Find every line containing "return" in the records below and report the tally as a bare number.

##### Information given #####

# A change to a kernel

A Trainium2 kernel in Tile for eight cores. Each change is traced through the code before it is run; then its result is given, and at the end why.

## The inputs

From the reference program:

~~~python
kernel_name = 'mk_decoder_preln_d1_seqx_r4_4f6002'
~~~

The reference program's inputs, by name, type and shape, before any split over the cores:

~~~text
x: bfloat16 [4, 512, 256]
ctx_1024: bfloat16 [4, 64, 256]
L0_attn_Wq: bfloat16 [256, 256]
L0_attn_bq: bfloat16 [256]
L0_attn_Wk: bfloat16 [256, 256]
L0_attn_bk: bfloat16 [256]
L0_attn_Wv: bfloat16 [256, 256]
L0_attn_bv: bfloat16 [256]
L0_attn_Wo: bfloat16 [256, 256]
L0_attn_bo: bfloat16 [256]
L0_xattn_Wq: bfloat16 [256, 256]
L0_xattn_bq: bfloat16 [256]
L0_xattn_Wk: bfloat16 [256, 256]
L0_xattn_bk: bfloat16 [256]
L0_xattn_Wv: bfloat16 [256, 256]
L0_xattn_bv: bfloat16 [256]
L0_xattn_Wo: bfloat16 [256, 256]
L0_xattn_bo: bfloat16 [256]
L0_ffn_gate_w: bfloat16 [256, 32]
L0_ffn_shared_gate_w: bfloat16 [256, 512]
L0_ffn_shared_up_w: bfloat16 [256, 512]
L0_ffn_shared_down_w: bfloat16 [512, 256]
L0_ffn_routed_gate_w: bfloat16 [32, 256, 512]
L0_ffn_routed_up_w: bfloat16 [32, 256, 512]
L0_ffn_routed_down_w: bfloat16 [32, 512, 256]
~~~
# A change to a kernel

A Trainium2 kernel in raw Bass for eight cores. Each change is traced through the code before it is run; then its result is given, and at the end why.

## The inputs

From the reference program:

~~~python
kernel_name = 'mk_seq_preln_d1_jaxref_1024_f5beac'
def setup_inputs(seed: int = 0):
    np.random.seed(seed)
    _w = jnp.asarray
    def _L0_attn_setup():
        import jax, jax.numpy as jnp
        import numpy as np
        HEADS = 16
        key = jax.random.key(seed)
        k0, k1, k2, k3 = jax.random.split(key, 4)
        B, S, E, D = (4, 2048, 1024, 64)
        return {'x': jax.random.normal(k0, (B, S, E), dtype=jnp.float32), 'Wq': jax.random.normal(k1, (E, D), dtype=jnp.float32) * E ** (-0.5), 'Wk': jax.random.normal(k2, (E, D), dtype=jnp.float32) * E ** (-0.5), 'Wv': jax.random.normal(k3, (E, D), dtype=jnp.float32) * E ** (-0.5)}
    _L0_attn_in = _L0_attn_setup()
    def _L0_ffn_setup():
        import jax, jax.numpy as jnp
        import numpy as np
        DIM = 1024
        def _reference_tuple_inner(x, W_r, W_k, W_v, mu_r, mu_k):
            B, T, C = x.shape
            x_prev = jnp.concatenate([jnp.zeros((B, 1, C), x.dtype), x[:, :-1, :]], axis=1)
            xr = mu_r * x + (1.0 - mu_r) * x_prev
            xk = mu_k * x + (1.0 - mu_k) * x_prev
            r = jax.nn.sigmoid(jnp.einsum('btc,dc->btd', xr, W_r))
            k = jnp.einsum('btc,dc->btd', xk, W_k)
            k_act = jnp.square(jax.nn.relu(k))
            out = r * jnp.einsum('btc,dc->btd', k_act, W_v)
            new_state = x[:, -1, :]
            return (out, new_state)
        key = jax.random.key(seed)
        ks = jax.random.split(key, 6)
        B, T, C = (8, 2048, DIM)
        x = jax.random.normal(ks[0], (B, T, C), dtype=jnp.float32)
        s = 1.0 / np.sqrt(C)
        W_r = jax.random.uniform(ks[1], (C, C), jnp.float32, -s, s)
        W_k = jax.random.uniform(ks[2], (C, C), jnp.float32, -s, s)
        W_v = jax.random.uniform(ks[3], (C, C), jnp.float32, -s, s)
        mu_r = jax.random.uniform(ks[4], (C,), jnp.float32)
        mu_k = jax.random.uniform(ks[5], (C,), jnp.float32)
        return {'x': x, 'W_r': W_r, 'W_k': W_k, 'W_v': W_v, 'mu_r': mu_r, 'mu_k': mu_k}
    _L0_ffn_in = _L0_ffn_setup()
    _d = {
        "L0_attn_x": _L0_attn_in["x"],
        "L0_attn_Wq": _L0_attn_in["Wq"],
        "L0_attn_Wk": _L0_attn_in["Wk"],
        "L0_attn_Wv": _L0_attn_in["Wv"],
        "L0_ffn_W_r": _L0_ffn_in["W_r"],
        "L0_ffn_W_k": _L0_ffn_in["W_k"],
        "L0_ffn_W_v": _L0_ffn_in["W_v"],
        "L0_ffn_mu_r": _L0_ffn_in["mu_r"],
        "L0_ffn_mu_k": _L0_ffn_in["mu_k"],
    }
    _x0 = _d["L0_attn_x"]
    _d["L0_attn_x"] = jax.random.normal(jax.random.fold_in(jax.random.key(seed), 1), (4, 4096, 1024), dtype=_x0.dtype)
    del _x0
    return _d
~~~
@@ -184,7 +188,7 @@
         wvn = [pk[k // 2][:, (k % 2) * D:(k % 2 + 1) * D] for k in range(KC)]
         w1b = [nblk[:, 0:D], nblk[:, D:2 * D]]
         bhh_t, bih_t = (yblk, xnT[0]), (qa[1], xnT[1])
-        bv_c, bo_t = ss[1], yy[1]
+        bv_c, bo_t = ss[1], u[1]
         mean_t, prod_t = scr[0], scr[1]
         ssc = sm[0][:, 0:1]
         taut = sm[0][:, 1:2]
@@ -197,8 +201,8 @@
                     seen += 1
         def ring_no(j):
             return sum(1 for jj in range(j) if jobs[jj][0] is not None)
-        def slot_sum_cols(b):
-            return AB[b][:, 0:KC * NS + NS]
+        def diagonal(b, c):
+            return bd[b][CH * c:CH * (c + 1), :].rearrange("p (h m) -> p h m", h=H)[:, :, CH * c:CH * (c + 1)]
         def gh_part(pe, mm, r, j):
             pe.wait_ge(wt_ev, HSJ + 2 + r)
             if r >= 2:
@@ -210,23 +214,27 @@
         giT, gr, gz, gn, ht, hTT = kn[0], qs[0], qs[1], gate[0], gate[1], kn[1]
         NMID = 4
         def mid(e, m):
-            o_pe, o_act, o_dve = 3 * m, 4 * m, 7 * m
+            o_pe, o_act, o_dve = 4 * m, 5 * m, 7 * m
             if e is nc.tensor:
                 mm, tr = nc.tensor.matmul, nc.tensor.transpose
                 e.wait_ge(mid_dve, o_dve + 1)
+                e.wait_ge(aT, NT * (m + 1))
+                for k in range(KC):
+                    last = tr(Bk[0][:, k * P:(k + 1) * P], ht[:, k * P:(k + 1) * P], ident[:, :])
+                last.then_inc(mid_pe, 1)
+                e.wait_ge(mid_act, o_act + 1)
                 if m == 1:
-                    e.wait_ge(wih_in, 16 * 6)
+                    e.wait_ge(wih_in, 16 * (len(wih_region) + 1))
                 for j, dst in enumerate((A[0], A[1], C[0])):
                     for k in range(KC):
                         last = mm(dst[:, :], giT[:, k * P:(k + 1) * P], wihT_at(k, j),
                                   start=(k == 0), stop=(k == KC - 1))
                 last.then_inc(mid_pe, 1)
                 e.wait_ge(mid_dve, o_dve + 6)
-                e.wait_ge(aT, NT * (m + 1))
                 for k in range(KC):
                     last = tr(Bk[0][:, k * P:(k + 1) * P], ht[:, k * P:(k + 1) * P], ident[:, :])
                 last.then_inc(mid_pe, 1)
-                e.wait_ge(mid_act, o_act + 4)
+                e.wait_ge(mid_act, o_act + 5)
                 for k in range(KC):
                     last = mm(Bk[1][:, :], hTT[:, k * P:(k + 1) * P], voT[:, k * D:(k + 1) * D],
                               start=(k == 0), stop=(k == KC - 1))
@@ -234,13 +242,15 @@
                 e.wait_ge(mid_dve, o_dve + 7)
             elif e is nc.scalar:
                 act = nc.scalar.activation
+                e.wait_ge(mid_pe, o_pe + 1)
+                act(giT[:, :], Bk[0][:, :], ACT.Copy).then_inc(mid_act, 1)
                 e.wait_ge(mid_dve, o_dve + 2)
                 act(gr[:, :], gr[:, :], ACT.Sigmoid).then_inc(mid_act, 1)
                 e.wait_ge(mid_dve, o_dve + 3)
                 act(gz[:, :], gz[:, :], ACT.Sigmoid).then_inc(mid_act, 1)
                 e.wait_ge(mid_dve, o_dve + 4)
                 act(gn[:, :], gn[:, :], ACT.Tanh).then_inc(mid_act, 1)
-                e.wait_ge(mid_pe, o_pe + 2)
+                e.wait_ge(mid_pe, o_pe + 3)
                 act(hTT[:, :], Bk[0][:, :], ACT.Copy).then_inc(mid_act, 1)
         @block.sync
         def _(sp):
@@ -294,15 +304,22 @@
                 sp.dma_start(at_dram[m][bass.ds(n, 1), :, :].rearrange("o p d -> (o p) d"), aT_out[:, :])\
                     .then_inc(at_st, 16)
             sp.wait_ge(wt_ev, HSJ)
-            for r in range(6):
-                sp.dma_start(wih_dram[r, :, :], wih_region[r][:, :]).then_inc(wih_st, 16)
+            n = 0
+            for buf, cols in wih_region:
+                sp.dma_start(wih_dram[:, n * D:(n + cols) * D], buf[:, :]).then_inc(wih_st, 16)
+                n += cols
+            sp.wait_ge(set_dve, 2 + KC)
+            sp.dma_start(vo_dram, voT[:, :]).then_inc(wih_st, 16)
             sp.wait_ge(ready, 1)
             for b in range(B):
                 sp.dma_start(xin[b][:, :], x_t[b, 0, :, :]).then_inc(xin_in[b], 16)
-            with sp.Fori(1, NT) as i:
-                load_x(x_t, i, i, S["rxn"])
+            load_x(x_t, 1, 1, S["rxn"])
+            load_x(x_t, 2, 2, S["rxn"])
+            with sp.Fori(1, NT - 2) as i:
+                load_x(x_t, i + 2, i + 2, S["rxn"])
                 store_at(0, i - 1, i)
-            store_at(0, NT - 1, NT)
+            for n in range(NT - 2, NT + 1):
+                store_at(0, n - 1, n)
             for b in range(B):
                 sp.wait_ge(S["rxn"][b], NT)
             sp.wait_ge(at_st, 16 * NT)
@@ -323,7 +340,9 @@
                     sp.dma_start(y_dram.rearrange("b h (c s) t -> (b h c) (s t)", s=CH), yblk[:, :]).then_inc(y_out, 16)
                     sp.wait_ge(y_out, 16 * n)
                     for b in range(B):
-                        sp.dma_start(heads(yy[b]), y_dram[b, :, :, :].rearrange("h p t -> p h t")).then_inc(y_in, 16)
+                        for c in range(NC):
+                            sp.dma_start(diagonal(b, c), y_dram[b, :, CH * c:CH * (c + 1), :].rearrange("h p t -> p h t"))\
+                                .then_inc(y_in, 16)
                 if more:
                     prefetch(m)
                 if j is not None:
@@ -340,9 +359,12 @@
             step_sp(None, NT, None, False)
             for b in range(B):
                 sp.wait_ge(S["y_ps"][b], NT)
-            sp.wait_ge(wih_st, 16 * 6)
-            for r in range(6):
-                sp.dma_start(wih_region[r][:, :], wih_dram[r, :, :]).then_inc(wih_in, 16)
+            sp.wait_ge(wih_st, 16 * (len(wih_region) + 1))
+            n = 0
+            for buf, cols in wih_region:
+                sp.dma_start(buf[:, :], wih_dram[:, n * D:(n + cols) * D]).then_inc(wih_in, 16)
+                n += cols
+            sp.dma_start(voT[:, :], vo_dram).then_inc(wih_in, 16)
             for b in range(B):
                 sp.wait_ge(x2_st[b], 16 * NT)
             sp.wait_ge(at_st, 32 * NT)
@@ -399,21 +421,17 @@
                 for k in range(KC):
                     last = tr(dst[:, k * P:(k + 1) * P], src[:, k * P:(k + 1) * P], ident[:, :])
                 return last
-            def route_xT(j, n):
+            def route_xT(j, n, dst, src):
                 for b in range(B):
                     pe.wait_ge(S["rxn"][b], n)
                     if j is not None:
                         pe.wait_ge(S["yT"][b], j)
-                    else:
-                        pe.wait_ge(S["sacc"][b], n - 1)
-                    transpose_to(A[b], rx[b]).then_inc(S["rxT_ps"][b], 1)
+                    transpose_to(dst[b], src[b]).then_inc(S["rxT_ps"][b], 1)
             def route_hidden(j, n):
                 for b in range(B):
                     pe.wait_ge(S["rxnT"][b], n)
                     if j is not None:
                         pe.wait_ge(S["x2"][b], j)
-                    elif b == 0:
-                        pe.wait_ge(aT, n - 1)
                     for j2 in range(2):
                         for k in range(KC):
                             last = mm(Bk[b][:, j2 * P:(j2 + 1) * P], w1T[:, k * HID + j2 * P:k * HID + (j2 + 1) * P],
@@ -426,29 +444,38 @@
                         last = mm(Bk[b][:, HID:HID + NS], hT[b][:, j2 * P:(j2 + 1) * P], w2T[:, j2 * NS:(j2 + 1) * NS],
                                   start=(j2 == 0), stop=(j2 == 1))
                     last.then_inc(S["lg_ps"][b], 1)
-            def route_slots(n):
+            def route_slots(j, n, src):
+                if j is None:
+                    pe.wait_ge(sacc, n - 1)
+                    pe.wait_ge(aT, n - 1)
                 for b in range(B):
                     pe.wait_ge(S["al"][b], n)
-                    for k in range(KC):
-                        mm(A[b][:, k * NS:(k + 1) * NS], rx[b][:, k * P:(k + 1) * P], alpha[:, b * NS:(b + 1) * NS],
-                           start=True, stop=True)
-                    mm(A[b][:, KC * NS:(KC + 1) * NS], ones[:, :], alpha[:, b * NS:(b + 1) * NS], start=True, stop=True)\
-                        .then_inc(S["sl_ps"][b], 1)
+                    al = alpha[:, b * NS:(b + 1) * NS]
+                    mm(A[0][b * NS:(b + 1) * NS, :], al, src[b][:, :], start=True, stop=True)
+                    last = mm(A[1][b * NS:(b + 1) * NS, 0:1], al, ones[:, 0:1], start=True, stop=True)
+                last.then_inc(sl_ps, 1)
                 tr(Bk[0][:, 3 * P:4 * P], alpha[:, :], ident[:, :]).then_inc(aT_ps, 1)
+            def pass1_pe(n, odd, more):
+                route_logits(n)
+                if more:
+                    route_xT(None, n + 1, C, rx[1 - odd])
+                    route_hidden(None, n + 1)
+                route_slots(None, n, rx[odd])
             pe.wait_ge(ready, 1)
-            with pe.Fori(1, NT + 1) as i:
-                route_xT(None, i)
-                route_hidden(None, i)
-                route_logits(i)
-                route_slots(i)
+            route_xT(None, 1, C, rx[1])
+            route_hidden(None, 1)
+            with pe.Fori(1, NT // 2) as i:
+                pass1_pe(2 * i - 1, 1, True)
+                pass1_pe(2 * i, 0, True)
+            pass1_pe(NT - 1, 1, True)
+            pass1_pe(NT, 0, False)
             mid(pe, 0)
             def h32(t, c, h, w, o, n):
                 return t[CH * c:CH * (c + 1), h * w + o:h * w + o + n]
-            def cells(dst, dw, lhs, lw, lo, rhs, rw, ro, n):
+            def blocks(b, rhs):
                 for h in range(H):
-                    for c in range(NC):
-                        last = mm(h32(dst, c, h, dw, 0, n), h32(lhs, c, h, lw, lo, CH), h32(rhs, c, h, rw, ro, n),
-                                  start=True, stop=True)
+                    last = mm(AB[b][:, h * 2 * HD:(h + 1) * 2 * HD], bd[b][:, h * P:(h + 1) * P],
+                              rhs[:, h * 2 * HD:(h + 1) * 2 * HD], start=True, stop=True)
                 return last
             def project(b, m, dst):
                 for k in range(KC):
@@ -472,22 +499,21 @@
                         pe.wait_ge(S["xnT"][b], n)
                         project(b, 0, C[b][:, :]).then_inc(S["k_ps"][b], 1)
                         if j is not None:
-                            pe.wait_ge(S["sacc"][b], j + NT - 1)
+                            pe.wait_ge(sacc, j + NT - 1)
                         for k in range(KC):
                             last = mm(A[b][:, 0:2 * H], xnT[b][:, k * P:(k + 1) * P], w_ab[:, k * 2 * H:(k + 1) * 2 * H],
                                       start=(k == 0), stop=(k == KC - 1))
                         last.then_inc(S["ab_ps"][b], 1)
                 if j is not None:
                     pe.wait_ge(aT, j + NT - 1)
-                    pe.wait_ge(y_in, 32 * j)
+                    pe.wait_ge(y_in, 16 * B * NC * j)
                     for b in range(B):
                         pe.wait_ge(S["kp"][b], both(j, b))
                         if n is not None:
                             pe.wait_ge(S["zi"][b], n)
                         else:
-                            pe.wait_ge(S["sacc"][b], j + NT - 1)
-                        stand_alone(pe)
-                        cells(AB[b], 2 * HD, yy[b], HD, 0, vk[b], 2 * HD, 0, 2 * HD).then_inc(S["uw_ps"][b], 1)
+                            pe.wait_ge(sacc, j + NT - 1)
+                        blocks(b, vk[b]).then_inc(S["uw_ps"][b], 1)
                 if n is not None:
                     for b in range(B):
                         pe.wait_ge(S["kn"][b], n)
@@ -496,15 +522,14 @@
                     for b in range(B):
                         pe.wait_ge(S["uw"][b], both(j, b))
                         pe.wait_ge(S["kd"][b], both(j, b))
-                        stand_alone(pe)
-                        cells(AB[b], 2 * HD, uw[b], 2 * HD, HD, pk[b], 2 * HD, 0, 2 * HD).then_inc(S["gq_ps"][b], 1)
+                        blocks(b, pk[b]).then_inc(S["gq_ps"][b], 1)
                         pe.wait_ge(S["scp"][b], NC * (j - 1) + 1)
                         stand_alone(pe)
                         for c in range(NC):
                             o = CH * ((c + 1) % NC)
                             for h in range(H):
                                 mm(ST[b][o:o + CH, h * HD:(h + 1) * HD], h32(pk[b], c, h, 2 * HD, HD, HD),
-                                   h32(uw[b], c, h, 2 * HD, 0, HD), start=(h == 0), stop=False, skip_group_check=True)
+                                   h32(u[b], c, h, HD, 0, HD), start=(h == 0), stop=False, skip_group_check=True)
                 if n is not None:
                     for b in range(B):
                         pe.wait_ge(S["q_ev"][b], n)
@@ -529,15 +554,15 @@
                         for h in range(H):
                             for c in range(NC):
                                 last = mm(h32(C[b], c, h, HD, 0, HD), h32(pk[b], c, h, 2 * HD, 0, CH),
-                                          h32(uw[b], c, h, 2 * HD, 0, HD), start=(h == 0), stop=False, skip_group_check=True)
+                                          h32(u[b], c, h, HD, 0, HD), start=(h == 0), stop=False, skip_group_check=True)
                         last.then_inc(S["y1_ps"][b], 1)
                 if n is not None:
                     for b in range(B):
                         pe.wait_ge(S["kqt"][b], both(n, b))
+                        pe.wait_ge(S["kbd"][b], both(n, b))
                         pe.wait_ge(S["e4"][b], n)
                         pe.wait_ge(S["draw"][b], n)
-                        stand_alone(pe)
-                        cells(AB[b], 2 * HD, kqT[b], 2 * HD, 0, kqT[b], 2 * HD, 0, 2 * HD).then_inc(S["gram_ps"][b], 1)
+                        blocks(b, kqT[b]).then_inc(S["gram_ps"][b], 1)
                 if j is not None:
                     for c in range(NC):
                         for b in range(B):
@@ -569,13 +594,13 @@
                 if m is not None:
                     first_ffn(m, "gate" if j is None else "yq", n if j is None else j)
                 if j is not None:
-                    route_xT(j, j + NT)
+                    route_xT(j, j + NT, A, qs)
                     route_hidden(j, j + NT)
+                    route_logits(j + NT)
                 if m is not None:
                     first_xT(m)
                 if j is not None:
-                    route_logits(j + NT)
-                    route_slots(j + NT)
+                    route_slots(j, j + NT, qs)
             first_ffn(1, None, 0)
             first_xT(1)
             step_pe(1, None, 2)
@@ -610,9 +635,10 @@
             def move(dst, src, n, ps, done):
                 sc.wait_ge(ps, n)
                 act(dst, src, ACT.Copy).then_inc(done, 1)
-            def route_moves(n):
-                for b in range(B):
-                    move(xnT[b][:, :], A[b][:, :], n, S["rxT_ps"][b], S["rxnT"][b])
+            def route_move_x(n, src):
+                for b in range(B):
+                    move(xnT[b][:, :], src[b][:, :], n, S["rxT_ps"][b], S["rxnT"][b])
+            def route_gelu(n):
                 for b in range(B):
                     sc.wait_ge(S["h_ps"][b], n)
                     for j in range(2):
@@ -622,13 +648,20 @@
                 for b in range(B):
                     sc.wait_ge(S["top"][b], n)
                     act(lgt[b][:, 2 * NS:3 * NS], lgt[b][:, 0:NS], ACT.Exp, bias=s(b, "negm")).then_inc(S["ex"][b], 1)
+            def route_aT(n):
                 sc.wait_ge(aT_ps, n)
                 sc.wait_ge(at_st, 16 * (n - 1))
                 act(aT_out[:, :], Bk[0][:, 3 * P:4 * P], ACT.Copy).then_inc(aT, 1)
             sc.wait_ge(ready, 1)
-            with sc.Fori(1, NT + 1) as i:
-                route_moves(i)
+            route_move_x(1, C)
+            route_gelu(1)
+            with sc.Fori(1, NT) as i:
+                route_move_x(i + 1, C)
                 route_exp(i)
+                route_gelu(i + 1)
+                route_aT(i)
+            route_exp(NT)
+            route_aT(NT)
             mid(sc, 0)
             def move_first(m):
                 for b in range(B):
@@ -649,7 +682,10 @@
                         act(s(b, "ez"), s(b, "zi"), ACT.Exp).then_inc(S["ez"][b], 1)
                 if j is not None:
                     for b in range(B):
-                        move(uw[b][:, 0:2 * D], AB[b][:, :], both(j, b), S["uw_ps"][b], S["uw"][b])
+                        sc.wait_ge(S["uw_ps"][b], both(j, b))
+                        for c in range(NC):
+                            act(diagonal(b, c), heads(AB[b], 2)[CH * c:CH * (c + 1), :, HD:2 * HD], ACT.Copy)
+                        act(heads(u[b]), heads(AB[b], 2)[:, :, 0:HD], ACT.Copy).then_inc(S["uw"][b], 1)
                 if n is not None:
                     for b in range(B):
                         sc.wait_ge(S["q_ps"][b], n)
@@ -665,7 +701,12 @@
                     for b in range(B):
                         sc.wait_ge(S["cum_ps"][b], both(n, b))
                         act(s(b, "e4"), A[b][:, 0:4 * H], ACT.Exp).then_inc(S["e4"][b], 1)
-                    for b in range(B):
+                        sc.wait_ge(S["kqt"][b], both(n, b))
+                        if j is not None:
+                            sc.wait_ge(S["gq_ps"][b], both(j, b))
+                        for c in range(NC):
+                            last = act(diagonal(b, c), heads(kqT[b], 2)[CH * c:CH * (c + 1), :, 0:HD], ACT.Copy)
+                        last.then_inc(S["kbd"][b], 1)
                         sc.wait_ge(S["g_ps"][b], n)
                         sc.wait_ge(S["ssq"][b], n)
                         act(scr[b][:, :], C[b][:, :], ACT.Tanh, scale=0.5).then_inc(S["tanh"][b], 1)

#####

- The completed task -
10